EXERCISE. Scan the data for "Semaphores" and copy each matching line.

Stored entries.
****
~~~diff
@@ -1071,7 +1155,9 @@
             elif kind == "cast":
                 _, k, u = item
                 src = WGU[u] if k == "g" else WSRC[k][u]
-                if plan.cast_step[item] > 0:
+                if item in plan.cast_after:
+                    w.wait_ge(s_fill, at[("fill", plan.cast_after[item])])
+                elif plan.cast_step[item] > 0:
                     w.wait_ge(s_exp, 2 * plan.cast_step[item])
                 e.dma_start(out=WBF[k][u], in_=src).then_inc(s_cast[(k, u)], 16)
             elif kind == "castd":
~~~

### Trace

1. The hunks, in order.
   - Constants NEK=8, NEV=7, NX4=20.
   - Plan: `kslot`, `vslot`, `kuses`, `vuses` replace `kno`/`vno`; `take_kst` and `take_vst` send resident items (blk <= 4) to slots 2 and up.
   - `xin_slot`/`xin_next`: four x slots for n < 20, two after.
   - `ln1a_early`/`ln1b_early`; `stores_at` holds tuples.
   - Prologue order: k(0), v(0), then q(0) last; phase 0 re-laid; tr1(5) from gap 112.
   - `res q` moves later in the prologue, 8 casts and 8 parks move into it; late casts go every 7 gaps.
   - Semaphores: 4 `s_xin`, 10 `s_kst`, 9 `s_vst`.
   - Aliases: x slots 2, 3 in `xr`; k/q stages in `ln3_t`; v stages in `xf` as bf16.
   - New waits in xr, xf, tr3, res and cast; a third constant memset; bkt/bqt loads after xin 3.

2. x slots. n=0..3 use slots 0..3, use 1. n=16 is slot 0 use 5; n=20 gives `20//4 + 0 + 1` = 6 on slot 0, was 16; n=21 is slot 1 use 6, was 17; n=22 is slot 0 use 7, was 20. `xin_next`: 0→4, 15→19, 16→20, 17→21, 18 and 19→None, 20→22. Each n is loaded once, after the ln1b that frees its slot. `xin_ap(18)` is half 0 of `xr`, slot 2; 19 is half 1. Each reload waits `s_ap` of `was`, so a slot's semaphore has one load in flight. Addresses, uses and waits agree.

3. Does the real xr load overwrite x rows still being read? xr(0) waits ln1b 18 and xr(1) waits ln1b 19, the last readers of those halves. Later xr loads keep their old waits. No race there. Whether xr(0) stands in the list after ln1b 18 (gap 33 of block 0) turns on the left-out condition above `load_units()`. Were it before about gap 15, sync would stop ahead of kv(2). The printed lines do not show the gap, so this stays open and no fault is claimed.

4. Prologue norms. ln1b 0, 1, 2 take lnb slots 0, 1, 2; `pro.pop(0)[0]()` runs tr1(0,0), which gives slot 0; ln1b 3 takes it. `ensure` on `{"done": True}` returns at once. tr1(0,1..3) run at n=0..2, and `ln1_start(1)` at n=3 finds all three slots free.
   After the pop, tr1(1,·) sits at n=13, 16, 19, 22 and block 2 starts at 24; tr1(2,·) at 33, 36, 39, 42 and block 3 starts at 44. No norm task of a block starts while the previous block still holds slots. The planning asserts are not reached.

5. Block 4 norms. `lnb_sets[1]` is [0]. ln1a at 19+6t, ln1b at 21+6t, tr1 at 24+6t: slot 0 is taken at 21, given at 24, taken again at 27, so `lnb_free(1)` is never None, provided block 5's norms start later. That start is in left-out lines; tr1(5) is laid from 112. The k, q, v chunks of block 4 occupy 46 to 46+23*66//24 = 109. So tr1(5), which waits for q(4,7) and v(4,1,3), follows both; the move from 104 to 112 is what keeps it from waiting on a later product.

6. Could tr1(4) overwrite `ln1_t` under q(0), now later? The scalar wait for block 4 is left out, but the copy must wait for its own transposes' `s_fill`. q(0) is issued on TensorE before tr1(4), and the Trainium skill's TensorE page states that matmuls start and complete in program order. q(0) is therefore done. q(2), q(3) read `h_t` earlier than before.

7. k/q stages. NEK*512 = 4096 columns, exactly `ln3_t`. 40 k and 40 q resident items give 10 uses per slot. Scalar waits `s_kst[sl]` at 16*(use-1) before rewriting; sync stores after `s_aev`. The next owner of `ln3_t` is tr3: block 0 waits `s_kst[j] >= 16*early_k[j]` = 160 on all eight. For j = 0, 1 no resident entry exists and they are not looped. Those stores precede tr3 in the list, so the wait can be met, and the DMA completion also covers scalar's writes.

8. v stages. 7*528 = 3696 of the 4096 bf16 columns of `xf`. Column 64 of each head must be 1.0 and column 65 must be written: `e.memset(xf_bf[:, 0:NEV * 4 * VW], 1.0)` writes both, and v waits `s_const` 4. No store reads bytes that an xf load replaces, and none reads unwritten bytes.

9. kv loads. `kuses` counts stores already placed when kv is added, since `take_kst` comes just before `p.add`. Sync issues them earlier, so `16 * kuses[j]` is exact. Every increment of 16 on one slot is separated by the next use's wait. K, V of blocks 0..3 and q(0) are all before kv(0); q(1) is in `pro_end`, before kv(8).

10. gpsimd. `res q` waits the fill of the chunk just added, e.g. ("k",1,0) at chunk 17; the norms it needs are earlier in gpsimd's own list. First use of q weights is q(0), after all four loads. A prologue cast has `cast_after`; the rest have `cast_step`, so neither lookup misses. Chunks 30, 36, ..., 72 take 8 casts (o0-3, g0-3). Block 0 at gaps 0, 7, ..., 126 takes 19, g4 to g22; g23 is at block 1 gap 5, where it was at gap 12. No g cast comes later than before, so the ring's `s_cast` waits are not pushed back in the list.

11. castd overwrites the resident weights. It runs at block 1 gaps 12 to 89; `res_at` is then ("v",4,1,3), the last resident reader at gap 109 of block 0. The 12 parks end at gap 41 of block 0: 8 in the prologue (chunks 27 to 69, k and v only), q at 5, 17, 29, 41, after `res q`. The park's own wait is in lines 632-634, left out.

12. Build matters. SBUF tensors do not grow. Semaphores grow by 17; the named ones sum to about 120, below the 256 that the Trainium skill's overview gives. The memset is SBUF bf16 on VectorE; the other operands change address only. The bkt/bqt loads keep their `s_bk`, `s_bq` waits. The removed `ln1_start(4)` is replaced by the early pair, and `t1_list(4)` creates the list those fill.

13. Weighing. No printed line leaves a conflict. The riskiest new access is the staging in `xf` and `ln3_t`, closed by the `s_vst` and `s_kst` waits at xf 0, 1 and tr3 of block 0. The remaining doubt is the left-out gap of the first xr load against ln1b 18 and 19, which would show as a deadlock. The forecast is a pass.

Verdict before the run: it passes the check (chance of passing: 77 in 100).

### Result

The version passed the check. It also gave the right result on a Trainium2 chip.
****
SOLUTION.
   - Semaphores: 4 `s_xin`, 10 `s_kst`, 9 `s_vst`.
12. Build matters. SBUF tensors do not grow. Semaphores grow by 17; the named ones sum to about 120, below the 256 that the Trainium skill's overview gives. The memset is SBUF bf16 on VectorE; the other operands change address only. The bkt/bqt loads keep their `s_bk`, `s_bq` waits. The removed `ln1_start(4)` is replaced by the early pair, and `t1_list(4)` creates the list those fill.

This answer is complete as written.